STORED DATA:
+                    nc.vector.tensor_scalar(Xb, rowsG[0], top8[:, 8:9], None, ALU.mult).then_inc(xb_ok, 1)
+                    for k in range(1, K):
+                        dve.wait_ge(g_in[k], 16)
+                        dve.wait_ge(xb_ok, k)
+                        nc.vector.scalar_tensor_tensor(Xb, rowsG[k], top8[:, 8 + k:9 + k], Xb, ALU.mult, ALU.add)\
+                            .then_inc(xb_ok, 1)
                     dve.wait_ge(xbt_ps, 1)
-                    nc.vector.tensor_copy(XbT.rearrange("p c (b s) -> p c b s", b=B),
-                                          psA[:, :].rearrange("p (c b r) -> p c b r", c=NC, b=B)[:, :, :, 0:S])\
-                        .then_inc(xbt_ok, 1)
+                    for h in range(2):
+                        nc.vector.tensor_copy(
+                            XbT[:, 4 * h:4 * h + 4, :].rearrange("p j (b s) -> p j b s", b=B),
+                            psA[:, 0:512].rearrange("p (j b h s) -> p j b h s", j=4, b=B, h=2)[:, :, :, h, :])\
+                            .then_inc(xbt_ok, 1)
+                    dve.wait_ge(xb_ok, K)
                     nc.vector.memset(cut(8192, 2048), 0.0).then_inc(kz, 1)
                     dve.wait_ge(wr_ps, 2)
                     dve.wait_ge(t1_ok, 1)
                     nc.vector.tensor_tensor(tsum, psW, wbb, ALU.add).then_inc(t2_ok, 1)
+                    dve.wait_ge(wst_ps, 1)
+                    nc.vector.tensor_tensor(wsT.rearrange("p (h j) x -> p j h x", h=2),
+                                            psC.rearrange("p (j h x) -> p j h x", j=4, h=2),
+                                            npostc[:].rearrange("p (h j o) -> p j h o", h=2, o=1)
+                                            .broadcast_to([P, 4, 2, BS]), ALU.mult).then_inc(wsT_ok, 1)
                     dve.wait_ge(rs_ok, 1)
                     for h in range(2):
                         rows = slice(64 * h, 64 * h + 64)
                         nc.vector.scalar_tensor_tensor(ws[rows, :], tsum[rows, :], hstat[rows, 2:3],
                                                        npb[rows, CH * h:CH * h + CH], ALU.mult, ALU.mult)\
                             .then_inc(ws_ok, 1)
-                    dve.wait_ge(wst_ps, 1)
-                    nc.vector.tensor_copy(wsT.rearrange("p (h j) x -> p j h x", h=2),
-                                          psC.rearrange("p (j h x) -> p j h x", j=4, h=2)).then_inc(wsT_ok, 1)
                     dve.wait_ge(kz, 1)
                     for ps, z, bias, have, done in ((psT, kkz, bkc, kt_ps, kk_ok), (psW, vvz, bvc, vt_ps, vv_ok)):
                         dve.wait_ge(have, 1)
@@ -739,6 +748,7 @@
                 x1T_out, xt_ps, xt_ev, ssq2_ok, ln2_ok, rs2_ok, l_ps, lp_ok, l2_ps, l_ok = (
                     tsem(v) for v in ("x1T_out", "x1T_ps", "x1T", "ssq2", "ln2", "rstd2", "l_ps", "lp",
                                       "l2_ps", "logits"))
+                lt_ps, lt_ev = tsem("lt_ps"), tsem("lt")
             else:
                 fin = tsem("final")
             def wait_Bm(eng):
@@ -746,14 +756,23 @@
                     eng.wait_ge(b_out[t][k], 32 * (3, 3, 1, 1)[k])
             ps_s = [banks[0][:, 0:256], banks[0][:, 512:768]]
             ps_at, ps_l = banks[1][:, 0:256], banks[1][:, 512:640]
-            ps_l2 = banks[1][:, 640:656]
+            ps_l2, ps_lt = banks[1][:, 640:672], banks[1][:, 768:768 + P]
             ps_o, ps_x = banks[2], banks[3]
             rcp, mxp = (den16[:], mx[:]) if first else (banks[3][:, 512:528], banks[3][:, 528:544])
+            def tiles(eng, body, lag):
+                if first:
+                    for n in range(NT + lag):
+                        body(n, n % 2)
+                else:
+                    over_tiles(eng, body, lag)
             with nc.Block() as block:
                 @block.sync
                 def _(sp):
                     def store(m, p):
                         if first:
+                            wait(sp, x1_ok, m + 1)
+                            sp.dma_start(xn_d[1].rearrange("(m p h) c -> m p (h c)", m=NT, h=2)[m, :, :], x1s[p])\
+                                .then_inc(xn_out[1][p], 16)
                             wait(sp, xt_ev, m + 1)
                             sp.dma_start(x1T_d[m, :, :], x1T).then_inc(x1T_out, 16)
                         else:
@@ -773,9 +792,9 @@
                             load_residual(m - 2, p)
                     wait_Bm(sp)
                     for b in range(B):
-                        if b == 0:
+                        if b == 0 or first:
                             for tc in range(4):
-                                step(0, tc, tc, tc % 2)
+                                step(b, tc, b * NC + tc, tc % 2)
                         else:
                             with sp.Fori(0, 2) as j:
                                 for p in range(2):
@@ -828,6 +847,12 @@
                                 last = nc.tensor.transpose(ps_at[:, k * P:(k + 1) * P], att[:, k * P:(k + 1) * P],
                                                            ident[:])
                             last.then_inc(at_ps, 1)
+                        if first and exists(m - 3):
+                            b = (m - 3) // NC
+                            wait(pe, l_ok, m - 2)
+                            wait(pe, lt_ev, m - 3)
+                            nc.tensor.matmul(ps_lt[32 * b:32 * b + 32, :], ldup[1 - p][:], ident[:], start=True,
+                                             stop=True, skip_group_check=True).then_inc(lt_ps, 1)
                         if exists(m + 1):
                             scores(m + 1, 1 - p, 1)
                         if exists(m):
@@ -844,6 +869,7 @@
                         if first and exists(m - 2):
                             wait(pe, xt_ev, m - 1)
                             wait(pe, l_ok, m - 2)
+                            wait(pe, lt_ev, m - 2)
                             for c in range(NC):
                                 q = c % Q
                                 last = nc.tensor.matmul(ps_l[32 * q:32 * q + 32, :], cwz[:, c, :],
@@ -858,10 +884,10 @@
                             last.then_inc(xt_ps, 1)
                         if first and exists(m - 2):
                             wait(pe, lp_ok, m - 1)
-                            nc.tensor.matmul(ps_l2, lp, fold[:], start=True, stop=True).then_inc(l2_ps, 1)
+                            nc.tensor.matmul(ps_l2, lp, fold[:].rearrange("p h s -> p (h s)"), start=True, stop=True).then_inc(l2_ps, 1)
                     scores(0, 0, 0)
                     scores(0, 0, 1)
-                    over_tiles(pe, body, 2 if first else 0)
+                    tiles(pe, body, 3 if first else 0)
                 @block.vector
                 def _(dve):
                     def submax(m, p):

ACTIVITY: Line by line, repeat everything in the records verbatim.

OUTPUT OF THE EXERCISE:
+                    nc.vector.tensor_scalar(Xb, rowsG[0], top8[:, 8:9], None, ALU.mult).then_inc(xb_ok, 1)
+                    for k in range(1, K):
+                        dve.wait_ge(g_in[k], 16)
+                        dve.wait_ge(xb_ok, k)
+                        nc.vector.scalar_tensor_tensor(Xb, rowsG[k], top8[:, 8 + k:9 + k], Xb, ALU.mult, ALU.add)\
+                            .then_inc(xb_ok, 1)
                     dve.wait_ge(xbt_ps, 1)
-                    nc.vector.tensor_copy(XbT.rearrange("p c (b s) -> p c b s", b=B),
-                                          psA[:, :].rearrange("p (c b r) -> p c b r", c=NC, b=B)[:, :, :, 0:S])\
-                        .then_inc(xbt_ok, 1)
+                    for h in range(2):
+                        nc.vector.tensor_copy(
+                            XbT[:, 4 * h:4 * h + 4, :].rearrange("p j (b s) -> p j b s", b=B),
+                            psA[:, 0:512].rearrange("p (j b h s) -> p j b h s", j=4, b=B, h=2)[:, :, :, h, :])\
+                            .then_inc(xbt_ok, 1)
+                    dve.wait_ge(xb_ok, K)
                     nc.vector.memset(cut(8192, 2048), 0.0).then_inc(kz, 1)
                     dve.wait_ge(wr_ps, 2)
                     dve.wait_ge(t1_ok, 1)
                     nc.vector.tensor_tensor(tsum, psW, wbb, ALU.add).then_inc(t2_ok, 1)
+                    dve.wait_ge(wst_ps, 1)
+                    nc.vector.tensor_tensor(wsT.rearrange("p (h j) x -> p j h x", h=2),
+                                            psC.rearrange("p (j h x) -> p j h x", j=4, h=2),
+                                            npostc[:].rearrange("p (h j o) -> p j h o", h=2, o=1)
+                                            .broadcast_to([P, 4, 2, BS]), ALU.mult).then_inc(wsT_ok, 1)
                     dve.wait_ge(rs_ok, 1)
                     for h in range(2):
                         rows = slice(64 * h, 64 * h + 64)
                         nc.vector.scalar_tensor_tensor(ws[rows, :], tsum[rows, :], hstat[rows, 2:3],
                                                        npb[rows, CH * h:CH * h + CH], ALU.mult, ALU.mult)\
                             .then_inc(ws_ok, 1)
-                    dve.wait_ge(wst_ps, 1)
-                    nc.vector.tensor_copy(wsT.rearrange("p (h j) x -> p j h x", h=2),
-                                          psC.rearrange("p (j h x) -> p j h x", j=4, h=2)).then_inc(wsT_ok, 1)
                     dve.wait_ge(kz, 1)
                     for ps, z, bias, have, done in ((psT, kkz, bkc, kt_ps, kk_ok), (psW, vvz, bvc, vt_ps, vv_ok)):
                         dve.wait_ge(have, 1)
@@ -739,6 +748,7 @@
                 x1T_out, xt_ps, xt_ev, ssq2_ok, ln2_ok, rs2_ok, l_ps, lp_ok, l2_ps, l_ok = (
                     tsem(v) for v in ("x1T_out", "x1T_ps", "x1T", "ssq2", "ln2", "rstd2", "l_ps", "lp",
                                       "l2_ps", "logits"))
+                lt_ps, lt_ev = tsem("lt_ps"), tsem("lt")
             else:
                 fin = tsem("final")
             def wait_Bm(eng):
@@ -746,14 +756,23 @@
                     eng.wait_ge(b_out[t][k], 32 * (3, 3, 1, 1)[k])
             ps_s = [banks[0][:, 0:256], banks[0][:, 512:768]]
             ps_at, ps_l = banks[1][:, 0:256], banks[1][:, 512:640]
-            ps_l2 = banks[1][:, 640:656]
+            ps_l2, ps_lt = banks[1][:, 640:672], banks[1][:, 768:768 + P]
             ps_o, ps_x = banks[2], banks[3]
             rcp, mxp = (den16[:], mx[:]) if first else (banks[3][:, 512:528], banks[3][:, 528:544])
+            def tiles(eng, body, lag):
+                if first:
+                    for n in range(NT + lag):
+                        body(n, n % 2)
+                else:
+                    over_tiles(eng, body, lag)
             with nc.Block() as block:
                 @block.sync
                 def _(sp):
                     def store(m, p):
                         if first:
+                            wait(sp, x1_ok, m + 1)
+                            sp.dma_start(xn_d[1].rearrange("(m p h) c -> m p (h c)", m=NT, h=2)[m, :, :], x1s[p])\
+                                .then_inc(xn_out[1][p], 16)
                             wait(sp, xt_ev, m + 1)
                             sp.dma_start(x1T_d[m, :, :], x1T).then_inc(x1T_out, 16)
                         else:
@@ -773,9 +792,9 @@
                             load_residual(m - 2, p)
                     wait_Bm(sp)
                     for b in range(B):
-                        if b == 0:
+                        if b == 0 or first:
                             for tc in range(4):
-                                step(0, tc, tc, tc % 2)
+                                step(b, tc, b * NC + tc, tc % 2)
                         else:
                             with sp.Fori(0, 2) as j:
                                 for p in range(2):
@@ -828,6 +847,12 @@
                                 last = nc.tensor.transpose(ps_at[:, k * P:(k + 1) * P], att[:, k * P:(k + 1) * P],
                                                            ident[:])
                             last.then_inc(at_ps, 1)
+                        if first and exists(m - 3):
+                            b = (m - 3) // NC
+                            wait(pe, l_ok, m - 2)
+                            wait(pe, lt_ev, m - 3)
+                            nc.tensor.matmul(ps_lt[32 * b:32 * b + 32, :], ldup[1 - p][:], ident[:], start=True,
+                                             stop=True, skip_group_check=True).then_inc(lt_ps, 1)
                         if exists(m + 1):
                             scores(m + 1, 1 - p, 1)
                         if exists(m):
@@ -844,6 +869,7 @@
                         if first and exists(m - 2):
                             wait(pe, xt_ev, m - 1)
                             wait(pe, l_ok, m - 2)
+                            wait(pe, lt_ev, m - 2)
                             for c in range(NC):
                                 q = c % Q
                                 last = nc.tensor.matmul(ps_l[32 * q:32 * q + 32, :], cwz[:, c, :],
@@ -858,10 +884,10 @@
                             last.then_inc(xt_ps, 1)
                         if first and exists(m - 2):
                             wait(pe, lp_ok, m - 1)
-                            nc.tensor.matmul(ps_l2, lp, fold[:], start=True, stop=True).then_inc(l2_ps, 1)
+                            nc.tensor.matmul(ps_l2, lp, fold[:].rearrange("p h s -> p (h s)"), start=True, stop=True).then_inc(l2_ps, 1)
                     scores(0, 0, 0)
                     scores(0, 0, 1)
-                    over_tiles(pe, body, 2 if first else 0)
+                    tiles(pe, body, 3 if first else 0)
                 @block.vector
                 def _(dve):
                     def submax(m, p):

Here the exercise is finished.